*** Raw data ***
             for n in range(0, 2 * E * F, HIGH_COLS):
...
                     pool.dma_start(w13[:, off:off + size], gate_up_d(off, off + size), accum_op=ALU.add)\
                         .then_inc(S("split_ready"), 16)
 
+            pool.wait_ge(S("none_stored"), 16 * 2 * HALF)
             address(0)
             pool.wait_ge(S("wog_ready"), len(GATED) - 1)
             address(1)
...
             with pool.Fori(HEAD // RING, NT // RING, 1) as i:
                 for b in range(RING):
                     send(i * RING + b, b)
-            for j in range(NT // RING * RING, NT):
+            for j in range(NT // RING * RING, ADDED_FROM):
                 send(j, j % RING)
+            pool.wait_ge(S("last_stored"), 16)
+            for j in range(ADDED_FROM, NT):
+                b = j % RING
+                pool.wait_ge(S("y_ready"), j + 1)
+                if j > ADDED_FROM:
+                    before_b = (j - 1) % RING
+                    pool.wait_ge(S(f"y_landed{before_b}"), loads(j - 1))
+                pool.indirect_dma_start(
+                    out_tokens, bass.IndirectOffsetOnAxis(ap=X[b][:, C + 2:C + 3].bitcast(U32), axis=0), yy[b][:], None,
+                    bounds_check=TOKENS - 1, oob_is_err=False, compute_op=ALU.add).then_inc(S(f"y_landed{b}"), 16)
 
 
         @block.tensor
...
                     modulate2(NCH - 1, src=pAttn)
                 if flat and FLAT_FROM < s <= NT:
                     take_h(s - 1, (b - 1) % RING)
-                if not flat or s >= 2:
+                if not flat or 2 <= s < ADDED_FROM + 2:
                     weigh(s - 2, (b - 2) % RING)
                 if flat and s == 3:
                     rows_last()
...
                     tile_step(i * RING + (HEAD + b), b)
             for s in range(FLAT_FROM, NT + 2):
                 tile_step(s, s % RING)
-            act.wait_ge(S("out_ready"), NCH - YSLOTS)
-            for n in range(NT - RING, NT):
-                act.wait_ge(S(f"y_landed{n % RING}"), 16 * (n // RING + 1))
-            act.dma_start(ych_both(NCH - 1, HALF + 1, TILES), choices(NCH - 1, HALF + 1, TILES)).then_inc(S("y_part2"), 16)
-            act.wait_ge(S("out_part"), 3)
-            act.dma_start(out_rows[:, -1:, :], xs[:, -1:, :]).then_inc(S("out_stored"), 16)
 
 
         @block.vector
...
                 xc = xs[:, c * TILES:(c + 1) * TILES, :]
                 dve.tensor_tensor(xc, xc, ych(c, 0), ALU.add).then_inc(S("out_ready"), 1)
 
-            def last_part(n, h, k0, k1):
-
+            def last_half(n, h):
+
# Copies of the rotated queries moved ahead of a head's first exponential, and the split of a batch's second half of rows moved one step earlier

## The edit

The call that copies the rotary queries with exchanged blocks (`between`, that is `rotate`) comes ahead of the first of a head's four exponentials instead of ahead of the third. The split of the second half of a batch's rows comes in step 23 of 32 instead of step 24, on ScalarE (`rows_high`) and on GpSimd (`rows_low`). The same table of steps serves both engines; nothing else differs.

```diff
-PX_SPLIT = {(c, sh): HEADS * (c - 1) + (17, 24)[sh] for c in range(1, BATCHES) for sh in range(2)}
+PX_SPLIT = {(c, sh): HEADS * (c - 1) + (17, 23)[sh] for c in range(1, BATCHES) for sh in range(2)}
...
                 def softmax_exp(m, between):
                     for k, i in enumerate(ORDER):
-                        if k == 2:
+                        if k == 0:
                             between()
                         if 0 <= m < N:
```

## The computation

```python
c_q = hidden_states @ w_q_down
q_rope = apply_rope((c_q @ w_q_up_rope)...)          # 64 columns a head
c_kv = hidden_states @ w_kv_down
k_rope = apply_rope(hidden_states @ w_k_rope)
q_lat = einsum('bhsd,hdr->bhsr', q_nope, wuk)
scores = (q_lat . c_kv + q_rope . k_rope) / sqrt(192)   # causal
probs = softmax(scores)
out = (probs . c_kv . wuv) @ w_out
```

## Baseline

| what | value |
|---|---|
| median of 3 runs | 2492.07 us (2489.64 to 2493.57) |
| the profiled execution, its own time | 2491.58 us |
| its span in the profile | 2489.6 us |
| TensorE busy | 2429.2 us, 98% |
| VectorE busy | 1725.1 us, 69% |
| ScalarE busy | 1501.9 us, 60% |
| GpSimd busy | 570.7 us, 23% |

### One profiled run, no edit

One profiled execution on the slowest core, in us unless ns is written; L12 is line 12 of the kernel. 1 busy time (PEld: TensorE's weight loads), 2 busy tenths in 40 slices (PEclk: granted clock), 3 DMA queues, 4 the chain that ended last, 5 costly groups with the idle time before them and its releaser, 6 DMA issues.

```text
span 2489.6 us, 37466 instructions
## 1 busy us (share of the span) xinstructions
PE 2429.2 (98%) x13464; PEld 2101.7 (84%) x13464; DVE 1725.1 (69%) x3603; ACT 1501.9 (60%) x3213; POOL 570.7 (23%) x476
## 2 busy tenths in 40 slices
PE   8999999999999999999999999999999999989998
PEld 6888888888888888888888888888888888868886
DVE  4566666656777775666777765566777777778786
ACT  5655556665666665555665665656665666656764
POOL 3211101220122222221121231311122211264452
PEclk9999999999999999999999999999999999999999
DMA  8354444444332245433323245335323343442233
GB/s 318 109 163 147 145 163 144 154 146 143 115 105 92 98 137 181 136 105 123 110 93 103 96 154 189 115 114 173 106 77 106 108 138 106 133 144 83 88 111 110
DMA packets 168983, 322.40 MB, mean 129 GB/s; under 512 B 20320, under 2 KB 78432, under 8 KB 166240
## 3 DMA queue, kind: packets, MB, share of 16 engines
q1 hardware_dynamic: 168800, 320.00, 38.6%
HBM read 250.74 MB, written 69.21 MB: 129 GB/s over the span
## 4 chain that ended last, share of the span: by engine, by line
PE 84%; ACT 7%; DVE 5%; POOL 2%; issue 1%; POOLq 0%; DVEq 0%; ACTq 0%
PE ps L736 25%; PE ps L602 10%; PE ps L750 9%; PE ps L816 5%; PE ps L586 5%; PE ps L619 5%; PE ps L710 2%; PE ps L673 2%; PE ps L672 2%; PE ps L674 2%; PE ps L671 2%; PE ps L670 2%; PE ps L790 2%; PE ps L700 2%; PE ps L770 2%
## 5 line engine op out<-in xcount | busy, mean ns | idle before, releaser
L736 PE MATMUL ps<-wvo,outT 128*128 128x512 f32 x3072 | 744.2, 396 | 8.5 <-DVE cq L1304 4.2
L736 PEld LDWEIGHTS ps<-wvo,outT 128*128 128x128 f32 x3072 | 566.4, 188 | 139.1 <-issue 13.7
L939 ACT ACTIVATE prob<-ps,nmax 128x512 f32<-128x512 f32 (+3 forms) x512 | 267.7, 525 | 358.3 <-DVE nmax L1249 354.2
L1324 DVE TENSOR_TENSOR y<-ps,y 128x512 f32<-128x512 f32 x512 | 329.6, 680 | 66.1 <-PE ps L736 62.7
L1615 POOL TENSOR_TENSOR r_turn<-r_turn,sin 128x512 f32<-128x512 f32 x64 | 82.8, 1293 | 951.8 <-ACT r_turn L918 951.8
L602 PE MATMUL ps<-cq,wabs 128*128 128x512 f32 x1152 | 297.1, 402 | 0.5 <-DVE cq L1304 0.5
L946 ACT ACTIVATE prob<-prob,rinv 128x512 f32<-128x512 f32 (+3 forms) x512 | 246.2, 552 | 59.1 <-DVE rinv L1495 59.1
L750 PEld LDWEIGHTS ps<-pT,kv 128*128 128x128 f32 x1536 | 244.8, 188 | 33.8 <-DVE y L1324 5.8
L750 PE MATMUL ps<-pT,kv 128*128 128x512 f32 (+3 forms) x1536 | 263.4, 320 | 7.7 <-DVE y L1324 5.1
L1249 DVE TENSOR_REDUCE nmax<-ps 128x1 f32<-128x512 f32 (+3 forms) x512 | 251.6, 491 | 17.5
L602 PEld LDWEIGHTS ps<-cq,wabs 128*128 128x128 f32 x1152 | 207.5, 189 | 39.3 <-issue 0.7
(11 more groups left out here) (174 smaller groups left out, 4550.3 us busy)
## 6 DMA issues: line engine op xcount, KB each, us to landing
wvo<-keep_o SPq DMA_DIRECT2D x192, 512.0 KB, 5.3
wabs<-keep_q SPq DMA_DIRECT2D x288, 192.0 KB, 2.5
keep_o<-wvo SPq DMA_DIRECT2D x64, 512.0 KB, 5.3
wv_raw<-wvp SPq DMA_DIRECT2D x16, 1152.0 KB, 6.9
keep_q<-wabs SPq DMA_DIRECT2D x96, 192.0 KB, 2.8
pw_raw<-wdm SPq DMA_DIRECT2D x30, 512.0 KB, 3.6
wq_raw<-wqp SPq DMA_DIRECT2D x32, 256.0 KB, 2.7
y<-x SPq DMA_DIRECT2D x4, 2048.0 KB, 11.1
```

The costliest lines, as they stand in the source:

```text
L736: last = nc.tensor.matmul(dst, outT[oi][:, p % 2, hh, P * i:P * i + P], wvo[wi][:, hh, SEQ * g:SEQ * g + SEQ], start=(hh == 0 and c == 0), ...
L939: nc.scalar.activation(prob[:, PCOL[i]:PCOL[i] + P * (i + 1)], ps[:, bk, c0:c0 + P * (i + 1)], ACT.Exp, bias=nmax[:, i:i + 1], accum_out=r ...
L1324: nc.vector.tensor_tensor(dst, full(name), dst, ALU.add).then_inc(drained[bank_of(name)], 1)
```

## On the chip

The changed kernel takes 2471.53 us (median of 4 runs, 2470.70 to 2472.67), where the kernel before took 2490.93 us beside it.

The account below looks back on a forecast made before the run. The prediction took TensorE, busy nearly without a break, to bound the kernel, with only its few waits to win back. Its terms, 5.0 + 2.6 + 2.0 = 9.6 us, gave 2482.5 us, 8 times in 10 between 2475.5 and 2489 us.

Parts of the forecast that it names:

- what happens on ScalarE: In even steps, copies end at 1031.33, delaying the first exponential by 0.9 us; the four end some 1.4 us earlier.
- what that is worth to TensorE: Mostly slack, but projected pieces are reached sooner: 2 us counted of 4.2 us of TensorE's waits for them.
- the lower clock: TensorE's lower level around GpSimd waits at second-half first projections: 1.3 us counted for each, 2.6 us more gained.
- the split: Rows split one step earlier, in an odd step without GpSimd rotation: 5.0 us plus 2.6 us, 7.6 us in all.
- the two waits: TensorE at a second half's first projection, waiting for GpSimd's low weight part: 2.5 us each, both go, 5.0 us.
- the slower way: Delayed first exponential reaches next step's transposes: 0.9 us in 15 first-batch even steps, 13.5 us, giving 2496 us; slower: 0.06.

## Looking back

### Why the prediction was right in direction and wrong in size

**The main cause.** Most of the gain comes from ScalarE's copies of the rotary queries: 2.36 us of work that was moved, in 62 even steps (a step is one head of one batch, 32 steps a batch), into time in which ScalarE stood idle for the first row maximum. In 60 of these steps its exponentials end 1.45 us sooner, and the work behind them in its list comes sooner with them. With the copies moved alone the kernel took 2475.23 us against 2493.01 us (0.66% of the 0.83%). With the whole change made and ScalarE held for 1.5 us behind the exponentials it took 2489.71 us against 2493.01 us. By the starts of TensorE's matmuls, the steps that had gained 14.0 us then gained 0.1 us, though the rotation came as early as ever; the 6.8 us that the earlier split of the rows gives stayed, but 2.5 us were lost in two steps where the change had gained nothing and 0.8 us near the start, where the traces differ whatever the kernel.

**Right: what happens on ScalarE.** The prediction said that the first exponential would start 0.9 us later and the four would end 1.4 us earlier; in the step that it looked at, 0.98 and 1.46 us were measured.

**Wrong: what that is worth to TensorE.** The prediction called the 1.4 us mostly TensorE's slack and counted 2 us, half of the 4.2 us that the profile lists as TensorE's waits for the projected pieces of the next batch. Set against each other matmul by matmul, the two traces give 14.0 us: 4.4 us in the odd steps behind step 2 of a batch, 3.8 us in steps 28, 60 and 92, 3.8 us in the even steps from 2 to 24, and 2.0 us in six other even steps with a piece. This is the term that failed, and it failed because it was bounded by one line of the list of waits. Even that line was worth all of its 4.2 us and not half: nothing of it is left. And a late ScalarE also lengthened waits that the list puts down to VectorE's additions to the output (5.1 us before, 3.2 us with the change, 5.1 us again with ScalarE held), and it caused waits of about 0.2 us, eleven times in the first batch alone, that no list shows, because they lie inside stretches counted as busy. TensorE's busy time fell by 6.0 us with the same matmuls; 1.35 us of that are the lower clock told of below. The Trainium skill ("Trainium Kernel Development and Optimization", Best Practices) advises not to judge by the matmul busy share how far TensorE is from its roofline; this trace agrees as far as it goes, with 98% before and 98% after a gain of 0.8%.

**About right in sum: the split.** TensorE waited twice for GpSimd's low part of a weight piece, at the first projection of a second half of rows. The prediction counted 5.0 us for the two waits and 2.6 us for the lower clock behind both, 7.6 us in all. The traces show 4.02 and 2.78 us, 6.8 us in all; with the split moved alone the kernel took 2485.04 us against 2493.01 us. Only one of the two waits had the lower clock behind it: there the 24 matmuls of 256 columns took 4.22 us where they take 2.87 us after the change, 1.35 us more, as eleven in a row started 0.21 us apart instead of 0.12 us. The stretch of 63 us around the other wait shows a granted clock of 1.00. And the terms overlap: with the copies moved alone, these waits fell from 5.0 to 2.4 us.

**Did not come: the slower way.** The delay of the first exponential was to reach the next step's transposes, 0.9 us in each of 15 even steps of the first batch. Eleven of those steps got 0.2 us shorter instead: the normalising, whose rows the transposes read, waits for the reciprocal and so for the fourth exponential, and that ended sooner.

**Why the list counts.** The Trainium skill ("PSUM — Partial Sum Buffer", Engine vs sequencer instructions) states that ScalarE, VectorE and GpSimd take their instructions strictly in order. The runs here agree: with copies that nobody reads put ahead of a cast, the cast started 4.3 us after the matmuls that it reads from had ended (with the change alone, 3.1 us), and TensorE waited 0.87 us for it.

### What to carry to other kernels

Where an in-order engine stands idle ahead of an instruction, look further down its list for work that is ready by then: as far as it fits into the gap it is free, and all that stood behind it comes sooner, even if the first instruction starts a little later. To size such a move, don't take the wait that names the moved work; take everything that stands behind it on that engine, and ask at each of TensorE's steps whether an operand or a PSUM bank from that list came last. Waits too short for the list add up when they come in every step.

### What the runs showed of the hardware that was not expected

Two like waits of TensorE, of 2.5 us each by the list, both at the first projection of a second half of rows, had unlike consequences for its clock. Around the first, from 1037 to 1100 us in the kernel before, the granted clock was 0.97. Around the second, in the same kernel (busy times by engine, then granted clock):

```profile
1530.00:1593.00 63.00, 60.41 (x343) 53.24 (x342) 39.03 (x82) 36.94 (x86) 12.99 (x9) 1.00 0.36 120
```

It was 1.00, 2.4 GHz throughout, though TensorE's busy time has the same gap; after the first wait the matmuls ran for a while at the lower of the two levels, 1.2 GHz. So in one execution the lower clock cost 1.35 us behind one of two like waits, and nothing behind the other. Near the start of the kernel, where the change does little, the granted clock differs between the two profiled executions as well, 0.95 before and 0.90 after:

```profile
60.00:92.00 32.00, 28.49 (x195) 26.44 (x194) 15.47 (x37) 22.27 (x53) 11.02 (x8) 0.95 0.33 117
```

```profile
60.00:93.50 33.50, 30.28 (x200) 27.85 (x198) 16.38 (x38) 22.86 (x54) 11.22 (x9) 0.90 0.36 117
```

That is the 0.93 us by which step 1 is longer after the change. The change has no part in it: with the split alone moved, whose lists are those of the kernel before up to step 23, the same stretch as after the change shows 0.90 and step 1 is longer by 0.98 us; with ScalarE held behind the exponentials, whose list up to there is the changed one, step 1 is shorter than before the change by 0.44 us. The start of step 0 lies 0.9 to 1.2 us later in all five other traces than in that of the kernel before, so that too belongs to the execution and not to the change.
*** End of Raw data ***
*Problem to solve:*
Taking the entries above, write out exactly each line from the one holding "rows_last()" to the one holding "1, TILES), choices(NCH", both included, and stop there.

*Answer to the exercise:*
                     rows_last()
...
                     tile_step(i * RING + (HEAD + b), b)
             for s in range(FLAT_FROM, NT + 2):
                 tile_step(s, s % RING)
-            act.wait_ge(S("out_ready"), NCH - YSLOTS)
-            for n in range(NT - RING, NT):
-                act.wait_ge(S(f"y_landed{n % RING}"), 16 * (n // RING + 1))
-            act.dma_start(ych_both(NCH - 1, HALF + 1, TILES), choices(NCH - 1, HALF + 1, TILES)).then_inc(S("y_part2"), 16)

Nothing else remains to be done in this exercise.